My mom only had cancer in one breast, and has spent the last 12 years with one breast...she says now that she wishes she'd had both of them off, because of how much fun I have with my clothing style now.

I really want to get tattoos to cover the area where my breasts were...probably a design of birch trees, or something like that. I may not ever get around to it, but it seems like a damn cool thing to do.

laurie said...

Pocketina, I didn't realize that you had cancer in both breasts (although I knew you opted for a double mastectomy). I asked my oncologist about the prophylactic removal of my second breast but he didn't feel it was necessary. I must admit that, at times, I do feel that I would breathe easier with one fewer place for the cancer to go.

On the other hand, when my cancer spread it went to my lymph nodes and then my liver.

I forget - did you ever tell me if your mom wears a prosthesis?
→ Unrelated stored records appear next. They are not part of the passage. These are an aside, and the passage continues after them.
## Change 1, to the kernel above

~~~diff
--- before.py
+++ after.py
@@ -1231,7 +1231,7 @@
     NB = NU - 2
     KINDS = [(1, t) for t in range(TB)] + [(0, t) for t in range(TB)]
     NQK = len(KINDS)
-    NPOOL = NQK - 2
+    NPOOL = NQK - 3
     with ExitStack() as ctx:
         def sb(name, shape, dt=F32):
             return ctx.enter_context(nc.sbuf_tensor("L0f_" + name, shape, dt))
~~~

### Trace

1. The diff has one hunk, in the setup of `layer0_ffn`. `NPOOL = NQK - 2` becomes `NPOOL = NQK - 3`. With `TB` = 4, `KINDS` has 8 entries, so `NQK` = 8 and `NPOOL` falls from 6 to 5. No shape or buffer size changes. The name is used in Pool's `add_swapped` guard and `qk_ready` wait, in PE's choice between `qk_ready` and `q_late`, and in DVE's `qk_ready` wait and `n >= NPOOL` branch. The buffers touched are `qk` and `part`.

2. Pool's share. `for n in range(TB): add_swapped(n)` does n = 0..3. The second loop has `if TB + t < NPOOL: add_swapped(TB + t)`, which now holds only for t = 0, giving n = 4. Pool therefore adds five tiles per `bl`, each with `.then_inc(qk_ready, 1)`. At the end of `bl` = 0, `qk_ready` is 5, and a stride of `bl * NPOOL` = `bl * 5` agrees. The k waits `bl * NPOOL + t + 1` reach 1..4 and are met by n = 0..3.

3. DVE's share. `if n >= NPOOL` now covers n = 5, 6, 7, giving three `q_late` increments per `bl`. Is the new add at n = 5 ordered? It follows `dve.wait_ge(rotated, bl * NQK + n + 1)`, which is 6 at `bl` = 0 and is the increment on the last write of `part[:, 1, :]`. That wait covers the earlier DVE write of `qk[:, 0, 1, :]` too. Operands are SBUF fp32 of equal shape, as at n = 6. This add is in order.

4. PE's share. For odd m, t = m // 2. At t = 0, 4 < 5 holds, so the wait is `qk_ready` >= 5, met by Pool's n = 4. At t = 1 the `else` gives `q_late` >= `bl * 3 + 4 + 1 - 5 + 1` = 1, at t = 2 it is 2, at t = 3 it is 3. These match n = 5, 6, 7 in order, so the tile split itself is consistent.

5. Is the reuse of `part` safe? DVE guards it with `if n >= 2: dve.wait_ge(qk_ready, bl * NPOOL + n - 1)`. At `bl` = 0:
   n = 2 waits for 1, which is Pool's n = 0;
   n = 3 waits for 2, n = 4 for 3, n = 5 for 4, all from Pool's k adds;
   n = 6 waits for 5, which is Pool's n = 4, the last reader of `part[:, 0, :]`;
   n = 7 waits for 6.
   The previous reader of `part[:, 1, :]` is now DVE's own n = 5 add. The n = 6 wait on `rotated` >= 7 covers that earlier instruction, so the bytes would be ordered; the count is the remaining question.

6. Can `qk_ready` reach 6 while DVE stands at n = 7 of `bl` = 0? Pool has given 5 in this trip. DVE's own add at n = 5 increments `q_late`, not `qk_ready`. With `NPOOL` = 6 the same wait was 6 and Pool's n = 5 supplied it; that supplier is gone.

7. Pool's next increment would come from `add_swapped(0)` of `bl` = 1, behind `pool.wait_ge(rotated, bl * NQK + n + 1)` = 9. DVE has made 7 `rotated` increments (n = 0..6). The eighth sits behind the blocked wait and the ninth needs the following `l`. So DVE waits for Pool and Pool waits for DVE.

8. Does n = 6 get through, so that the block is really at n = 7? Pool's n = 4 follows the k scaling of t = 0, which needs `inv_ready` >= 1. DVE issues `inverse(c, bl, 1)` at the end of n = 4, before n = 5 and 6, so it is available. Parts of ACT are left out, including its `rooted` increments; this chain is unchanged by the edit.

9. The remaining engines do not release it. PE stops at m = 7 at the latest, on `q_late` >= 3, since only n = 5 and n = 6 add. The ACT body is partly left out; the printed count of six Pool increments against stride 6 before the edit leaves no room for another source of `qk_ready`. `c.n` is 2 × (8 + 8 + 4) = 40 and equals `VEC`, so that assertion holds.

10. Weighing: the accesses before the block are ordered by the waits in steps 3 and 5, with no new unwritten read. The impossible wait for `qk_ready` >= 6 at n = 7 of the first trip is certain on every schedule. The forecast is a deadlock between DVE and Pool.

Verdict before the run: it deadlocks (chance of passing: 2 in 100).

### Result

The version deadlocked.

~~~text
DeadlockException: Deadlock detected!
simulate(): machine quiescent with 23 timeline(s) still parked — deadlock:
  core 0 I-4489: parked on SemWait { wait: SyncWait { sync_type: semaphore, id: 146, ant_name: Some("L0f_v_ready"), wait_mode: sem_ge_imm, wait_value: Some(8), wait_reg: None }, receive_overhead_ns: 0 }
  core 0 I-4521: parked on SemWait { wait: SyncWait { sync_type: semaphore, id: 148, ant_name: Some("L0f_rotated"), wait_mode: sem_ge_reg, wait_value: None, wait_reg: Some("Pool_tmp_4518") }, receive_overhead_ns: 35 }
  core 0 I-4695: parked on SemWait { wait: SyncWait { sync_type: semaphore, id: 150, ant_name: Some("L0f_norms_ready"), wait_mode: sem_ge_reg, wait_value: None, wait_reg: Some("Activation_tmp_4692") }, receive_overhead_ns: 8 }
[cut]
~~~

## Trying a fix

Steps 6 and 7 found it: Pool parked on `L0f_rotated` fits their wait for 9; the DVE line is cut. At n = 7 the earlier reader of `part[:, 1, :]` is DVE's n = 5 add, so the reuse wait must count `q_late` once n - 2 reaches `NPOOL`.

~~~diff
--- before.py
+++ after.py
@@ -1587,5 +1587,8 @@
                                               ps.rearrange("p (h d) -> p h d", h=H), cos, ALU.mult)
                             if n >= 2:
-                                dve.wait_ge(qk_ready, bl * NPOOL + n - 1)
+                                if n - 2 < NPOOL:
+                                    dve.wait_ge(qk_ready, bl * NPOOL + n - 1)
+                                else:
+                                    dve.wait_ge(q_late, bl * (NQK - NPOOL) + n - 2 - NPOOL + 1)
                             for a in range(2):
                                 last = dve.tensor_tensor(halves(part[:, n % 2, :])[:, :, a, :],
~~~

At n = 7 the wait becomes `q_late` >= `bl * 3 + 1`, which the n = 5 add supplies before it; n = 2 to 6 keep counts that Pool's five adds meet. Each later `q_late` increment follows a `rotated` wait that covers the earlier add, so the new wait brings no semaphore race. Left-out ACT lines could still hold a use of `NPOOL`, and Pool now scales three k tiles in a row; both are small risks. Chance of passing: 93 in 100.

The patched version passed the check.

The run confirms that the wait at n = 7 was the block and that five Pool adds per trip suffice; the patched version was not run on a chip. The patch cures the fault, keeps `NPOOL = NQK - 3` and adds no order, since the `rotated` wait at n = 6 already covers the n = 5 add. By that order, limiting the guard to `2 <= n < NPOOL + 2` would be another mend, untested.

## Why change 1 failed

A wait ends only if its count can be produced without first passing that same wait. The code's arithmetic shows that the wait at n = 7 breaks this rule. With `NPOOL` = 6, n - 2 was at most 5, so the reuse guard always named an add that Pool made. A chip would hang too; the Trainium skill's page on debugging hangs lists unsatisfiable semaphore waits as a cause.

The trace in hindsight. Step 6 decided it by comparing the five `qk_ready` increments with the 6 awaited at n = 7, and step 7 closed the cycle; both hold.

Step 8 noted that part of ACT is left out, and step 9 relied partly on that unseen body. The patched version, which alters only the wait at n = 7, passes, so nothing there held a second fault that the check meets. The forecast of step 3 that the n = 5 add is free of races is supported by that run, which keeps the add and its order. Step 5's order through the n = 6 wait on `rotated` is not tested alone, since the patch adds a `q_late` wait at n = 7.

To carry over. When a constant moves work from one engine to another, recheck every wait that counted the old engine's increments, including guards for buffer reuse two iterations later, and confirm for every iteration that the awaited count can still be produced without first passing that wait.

I have to say that it would be much easier to dress if I weren't a c cup on one side and flat on the other....

laurie said...

Oh, and as for tattoos, if I ever get a long enough break from chemo to build up my immune system, I plan to get a tattoo of a raven under my portacath scar.

Anonymous said...

Hi Laurie and the other commenters

The first poster asks if anyone opted voluntarily to have "the other" breast removed. I did just that. Voluntarily maybe doesn't quite capture the mood. I had aggressive cancer in my right breast. I have a strong hereditary background of bilateral (both) invasive cancer. But yes, I did have, at the time of surgery, a perfectly healthy left breast that is now history.
I chose not to live with a high level of worry that cancer would recur in the left breast, go undetected via Mammogr, as often happens with younger women's denser breasts, and wind up turning invasive before it was detected.
It is also true that I really like symmetry, and this played into my decision-making.


Mary who blogs at http://brys.wordpress.com/

Anonymous said...

Laurie, sorry, I didn't keep up on this post! I meant to answer your question & say that your tattoo idea is the coolest ever.
My mom has a prosthesis, which she keeps around for especially uptight friends & relations, but 99% of the time, she doesn't bother with any of that. She's a B-cup, but she also wrestles with the weirdness of shirts sometimes.
I think that's why we're both so appreciative of Rebel1in8's whole thing, she's giving us what we want, and making it look so cool, too.